The steady growth in official reserves has come to a halt over the past month, leading to murmurs offshore that the CBN might change its unconventional fx policies. Reserves peaked at US$47.87bn on 10 May and have since declined by US$440m. The naira briefly gave up some ground at NAFEX and on the parallel market. Several offshore portfolio investors exited the market, some of whom we hear have since returned, and sabotage of oil pipelines may have been a factor. However, the CBN has played the role expected of it by meeting fx demand at its windows.
- More wobbles are to be expected, triggered by the normalization of US monetary policy, geopolitical scares emanating from the White House (or elsewhere) and, less likely, a downward spiral in the crude oil price.
- We see the spot price of Bonny Light averaging US$68/b this year and closing 2018 at US$71/b. If we have to revise our forecast, we suspect that it will be northwards. This acknowledges the possibility that Gulf members of OPEC and Russia will achieve a dilution of the accord on output restraint.
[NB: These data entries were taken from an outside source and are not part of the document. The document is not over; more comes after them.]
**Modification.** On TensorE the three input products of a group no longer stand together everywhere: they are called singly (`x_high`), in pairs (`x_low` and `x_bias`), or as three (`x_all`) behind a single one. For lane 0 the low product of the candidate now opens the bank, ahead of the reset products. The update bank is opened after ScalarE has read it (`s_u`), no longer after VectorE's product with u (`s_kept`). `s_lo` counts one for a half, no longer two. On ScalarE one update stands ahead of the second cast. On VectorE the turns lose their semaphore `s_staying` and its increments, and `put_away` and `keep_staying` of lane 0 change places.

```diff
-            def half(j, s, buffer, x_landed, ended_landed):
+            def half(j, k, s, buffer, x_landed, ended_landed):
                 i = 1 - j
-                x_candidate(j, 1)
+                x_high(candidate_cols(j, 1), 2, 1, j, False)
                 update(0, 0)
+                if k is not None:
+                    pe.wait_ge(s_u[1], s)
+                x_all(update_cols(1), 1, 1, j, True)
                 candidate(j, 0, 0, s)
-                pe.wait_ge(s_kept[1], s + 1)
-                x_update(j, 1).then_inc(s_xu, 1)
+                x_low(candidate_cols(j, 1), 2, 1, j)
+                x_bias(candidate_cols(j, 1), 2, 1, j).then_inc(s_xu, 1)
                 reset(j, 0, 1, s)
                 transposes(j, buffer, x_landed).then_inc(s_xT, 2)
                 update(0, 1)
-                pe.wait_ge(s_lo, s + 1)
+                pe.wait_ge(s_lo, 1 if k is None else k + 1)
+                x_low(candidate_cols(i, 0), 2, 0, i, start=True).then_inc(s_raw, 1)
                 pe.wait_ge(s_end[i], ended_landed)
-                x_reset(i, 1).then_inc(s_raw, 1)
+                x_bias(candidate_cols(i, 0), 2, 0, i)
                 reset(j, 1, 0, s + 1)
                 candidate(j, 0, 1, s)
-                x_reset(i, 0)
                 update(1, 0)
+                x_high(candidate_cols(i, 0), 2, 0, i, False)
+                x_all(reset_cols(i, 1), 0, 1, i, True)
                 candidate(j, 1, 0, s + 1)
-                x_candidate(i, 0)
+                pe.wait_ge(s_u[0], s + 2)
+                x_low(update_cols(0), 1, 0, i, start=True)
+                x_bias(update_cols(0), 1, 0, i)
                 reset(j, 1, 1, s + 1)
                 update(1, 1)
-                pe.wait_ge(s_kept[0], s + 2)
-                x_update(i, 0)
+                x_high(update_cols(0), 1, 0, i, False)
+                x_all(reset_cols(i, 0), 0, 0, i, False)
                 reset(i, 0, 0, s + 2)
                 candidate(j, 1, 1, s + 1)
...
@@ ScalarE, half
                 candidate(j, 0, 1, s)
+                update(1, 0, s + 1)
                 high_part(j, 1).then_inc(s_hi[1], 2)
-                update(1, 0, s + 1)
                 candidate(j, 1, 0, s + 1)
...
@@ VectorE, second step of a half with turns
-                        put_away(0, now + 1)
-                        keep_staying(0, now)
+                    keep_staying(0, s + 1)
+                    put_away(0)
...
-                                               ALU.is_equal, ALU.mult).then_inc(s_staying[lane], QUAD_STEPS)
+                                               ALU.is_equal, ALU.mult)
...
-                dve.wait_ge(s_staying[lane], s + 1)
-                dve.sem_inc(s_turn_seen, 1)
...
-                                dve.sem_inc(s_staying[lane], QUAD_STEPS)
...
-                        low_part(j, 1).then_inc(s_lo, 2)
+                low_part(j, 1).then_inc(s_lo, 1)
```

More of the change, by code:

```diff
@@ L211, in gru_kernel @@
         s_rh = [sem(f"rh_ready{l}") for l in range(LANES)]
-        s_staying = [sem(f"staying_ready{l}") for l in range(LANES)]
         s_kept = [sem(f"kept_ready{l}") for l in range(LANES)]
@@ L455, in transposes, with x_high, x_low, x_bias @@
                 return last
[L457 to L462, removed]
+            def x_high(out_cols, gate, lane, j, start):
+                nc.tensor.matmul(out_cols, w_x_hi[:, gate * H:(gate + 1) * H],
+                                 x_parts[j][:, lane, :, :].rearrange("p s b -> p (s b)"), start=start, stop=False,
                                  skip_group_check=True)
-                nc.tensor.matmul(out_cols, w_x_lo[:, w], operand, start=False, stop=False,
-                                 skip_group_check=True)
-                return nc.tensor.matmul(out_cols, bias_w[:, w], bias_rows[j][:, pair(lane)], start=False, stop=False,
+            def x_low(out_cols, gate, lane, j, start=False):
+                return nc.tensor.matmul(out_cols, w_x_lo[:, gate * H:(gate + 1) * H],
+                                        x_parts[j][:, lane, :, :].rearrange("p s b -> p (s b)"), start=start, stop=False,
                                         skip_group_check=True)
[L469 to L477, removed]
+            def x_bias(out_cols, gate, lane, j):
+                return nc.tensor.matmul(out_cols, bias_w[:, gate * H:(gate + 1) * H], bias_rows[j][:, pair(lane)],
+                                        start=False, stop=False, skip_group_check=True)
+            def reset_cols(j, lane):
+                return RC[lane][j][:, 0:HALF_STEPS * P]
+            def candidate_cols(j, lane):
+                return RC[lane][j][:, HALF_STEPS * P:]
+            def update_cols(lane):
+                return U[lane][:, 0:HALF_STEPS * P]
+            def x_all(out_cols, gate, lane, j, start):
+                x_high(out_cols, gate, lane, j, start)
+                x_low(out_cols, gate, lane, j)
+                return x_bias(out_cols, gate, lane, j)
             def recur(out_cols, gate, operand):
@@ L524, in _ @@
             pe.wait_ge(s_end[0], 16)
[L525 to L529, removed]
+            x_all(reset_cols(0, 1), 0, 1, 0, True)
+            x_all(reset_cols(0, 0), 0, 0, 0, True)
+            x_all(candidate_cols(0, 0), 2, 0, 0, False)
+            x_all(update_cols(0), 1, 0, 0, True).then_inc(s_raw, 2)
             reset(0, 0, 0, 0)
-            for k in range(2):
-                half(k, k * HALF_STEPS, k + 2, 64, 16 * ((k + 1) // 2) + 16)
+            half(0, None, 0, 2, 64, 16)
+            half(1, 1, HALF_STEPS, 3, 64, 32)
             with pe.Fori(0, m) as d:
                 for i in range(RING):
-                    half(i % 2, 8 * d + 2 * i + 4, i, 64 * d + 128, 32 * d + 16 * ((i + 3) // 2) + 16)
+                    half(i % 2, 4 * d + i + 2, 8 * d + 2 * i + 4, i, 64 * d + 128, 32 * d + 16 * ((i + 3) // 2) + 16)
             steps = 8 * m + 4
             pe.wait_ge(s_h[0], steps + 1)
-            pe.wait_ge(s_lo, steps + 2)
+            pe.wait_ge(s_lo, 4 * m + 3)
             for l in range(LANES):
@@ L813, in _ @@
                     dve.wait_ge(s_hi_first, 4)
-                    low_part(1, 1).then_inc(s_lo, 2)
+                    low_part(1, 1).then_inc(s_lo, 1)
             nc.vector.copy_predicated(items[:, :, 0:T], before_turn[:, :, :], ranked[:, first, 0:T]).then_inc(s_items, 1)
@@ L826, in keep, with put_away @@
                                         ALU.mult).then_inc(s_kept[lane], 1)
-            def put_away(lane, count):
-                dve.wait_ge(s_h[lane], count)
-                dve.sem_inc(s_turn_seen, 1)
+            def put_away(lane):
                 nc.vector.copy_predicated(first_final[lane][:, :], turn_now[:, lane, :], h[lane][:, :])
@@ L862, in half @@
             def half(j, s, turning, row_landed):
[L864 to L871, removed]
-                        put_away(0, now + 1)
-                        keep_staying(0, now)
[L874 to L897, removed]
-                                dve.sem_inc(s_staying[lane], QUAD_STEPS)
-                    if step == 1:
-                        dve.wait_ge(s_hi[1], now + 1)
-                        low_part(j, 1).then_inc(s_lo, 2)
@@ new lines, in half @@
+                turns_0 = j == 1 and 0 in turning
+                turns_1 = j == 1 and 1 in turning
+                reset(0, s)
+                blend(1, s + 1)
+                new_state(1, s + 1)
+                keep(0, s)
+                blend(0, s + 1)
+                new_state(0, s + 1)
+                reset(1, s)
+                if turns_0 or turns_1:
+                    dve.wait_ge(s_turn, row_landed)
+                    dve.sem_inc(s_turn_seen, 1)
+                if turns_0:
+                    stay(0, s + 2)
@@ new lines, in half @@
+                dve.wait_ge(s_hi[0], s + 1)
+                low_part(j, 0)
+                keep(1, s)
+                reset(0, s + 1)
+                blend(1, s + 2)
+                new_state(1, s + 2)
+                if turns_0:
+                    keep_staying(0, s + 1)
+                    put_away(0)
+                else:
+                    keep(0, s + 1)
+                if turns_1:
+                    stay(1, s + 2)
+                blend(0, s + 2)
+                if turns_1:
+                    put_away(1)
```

- There are different ways of measuring official reserves. If we take the international liquidity position, as favoured by the South African Reserve Bank (Good Morning Nigeria, 08 June 2018), we would add gold and SDR holdings to the CBN’s figure, and deduct swap transactions and Eurobond issuance. This would trim reserves to, say, US$37bn to US$39bn, which would still amount to a healthy fiscal buffer by almost all criteria.
Sources: CBN; FBNQuest Capital Research
- Other reasons to expect continuity in the CBN’s fx policies should be restated: supportive monetary policy; the CBN’s reservations about fully market-determined practices; the views held in and around the presidency; the fact that the preferential rate suits the FGN in certain respects; and the negligible domestic pressure for change.